The board of Griffin Capital Essential Asset REIT, a publicly registered non-traded REIT, approved a new estimated net asset value of $10.04 per share of common stock as of June 30, 2017. The new NAV is a decline of approximately 3.8 percent compared to the $10.44 NAV approved by the board as of Oct. 27, 1016.
The valuation was based on an estimated fair value of the company’s assets less the estimated fair value of its liabilities, divided by the number of shares of common stock outstanding. Robert A. Stanger & Co. prepared an appraisal report on 82 of the company’s 84 properties as well as a net asset value report upon which the board relied in their determination. The two remaining properties are pending disposition, the value of these transactions was also factored into the Stanger NAV report at their respective pending sale prices net of the advisor’s estimated closing costs.
According to sources at Griffin Capital, the decline in NAV is the result of discussions with the tenants of the portfolio, 17 of which indicated that their space use would decline over the “long-term,” primarily the result of corporate mergers and restructurings.
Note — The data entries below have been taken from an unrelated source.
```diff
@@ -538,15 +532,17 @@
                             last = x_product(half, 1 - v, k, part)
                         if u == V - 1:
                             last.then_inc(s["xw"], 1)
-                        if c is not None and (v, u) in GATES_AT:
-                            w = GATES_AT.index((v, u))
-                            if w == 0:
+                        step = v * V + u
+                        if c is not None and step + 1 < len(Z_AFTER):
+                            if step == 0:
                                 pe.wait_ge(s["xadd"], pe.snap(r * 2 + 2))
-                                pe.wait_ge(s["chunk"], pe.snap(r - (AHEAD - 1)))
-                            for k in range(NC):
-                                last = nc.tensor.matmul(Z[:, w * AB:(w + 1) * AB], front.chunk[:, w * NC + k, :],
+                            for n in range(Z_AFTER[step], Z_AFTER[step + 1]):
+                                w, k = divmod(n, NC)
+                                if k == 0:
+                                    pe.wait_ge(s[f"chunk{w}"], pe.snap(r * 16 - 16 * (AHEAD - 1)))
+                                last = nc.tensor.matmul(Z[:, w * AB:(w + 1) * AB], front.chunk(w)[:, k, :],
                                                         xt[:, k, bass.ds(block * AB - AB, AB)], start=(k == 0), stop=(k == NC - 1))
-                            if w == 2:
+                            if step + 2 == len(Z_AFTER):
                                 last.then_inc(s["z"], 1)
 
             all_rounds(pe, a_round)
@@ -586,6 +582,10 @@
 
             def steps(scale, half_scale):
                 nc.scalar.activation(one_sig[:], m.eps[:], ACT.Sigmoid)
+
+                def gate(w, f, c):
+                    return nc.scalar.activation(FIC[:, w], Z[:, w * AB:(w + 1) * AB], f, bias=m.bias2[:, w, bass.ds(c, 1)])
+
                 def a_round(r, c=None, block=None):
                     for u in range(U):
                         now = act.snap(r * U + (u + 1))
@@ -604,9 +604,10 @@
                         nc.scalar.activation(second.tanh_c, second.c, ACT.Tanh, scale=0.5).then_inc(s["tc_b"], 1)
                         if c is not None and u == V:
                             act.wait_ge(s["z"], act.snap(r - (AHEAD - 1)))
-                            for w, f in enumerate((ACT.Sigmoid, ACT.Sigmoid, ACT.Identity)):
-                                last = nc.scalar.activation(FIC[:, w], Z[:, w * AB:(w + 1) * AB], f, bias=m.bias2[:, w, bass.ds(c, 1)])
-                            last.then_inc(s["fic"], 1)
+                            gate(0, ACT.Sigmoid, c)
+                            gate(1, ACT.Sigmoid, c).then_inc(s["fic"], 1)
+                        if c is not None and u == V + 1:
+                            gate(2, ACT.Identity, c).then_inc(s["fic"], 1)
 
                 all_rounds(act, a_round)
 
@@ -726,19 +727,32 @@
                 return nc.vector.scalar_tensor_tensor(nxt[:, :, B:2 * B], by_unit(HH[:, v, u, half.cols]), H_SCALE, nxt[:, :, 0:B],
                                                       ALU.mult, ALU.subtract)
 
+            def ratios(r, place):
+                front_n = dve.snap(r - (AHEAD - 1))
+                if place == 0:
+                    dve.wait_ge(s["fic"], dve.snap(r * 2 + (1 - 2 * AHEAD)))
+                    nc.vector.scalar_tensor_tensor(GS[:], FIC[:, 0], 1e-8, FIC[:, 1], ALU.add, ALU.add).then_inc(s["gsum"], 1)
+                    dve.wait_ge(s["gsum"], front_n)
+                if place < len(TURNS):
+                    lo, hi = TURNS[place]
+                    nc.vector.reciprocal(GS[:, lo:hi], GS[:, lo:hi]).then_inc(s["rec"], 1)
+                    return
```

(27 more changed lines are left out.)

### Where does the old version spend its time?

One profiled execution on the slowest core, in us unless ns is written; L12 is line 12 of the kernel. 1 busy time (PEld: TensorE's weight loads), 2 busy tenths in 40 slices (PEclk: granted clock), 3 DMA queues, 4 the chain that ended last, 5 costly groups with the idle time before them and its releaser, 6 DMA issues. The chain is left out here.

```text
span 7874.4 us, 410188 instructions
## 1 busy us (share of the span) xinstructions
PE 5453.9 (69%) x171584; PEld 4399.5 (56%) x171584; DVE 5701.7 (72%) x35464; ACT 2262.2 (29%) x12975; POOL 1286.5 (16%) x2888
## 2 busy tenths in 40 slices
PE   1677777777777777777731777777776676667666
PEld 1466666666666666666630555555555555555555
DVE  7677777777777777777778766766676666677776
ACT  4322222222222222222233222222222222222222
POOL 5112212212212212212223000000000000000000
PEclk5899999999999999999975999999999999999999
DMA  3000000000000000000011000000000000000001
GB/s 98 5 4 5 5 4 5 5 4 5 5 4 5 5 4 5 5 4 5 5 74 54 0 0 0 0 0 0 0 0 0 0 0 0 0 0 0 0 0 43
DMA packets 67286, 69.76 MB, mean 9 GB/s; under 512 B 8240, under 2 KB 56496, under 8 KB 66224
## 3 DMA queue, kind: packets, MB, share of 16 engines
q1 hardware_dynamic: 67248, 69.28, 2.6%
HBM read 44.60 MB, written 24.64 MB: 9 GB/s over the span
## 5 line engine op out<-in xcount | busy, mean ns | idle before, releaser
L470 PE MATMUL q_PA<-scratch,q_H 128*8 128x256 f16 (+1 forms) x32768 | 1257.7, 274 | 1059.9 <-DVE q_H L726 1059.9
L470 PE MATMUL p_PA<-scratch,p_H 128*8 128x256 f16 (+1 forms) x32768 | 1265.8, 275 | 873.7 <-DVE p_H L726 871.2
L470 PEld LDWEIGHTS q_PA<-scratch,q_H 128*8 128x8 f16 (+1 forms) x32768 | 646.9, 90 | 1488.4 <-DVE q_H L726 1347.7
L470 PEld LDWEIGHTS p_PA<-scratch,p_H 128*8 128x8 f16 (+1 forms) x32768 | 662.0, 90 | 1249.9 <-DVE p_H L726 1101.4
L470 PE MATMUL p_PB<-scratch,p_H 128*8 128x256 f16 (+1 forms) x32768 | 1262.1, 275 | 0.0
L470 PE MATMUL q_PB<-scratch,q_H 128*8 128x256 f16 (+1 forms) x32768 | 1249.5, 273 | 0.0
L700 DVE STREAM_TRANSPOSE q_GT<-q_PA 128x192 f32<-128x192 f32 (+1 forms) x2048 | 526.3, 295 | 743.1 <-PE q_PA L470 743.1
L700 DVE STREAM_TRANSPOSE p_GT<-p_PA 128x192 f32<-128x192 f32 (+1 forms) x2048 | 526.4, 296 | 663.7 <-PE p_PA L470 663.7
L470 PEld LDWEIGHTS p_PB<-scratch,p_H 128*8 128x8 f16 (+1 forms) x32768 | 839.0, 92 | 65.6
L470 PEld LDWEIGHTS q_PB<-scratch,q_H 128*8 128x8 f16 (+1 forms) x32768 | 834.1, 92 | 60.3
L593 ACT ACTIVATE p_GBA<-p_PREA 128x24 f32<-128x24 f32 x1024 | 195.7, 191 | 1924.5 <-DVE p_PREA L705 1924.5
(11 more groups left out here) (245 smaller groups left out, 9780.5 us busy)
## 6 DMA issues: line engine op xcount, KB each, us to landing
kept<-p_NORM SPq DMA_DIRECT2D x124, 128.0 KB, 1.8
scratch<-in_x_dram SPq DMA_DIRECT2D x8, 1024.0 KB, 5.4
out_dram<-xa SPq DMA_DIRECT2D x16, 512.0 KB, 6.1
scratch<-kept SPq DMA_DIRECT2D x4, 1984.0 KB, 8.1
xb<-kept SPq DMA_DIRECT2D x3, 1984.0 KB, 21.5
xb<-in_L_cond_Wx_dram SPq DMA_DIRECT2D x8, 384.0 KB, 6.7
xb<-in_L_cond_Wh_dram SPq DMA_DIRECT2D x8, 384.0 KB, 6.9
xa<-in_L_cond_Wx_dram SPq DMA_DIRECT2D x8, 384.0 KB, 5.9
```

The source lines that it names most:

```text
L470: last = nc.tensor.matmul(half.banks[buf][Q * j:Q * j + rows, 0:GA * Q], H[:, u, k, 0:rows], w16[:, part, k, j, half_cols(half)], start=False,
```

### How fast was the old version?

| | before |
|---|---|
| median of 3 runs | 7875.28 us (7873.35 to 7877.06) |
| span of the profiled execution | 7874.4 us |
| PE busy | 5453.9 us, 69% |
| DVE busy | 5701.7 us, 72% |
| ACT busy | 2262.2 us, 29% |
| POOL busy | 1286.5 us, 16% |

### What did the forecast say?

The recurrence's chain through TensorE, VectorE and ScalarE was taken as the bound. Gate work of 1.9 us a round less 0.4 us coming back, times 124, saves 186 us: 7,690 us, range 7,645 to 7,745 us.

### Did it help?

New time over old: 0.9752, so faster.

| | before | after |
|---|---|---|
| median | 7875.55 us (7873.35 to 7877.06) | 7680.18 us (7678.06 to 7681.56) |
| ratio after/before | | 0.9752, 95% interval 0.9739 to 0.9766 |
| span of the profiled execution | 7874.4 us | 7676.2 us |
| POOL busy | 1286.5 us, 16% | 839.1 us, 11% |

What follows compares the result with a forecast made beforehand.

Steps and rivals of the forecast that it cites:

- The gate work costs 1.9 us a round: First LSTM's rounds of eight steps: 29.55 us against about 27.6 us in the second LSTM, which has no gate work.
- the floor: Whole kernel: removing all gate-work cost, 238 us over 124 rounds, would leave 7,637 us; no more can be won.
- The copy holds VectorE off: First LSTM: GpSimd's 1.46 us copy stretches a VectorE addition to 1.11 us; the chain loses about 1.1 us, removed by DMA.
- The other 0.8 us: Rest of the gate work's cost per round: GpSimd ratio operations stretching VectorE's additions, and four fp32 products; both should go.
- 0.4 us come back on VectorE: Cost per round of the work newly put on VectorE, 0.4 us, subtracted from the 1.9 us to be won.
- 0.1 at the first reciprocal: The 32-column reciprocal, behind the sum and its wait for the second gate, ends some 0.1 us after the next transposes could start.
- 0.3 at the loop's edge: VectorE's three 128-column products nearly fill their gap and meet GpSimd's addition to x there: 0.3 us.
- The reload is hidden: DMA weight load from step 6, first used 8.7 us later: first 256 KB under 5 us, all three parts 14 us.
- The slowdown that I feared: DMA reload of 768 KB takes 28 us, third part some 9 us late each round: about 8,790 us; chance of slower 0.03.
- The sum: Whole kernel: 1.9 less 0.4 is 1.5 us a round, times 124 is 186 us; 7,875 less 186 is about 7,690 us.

Our sources indicated that the REIT would likely reap early termination fees from these tenants, which would offset costs to re-tenant the vacant space at more favorable market lease rates – the potential value of which cannot be accounted for in the current NAV.
As a result of the adoption of the new estimated NAV, the purchase price for share’s pursuant to the company’s distribution reinvestment plan will be reduced to $10.04 per share.
Griffin Capital Essential Asset REIT oversees a portfolio of 84 properties purchased for a total of $3.4 billion. The company’s initial public offering was declared effective by the U.S. Securities and Exchange Commission in November 2009. The REIT closed its follow-on offering in April 2014 after raising a total of approximately $1.5 billion in investor equity, according to Summit Investment Research.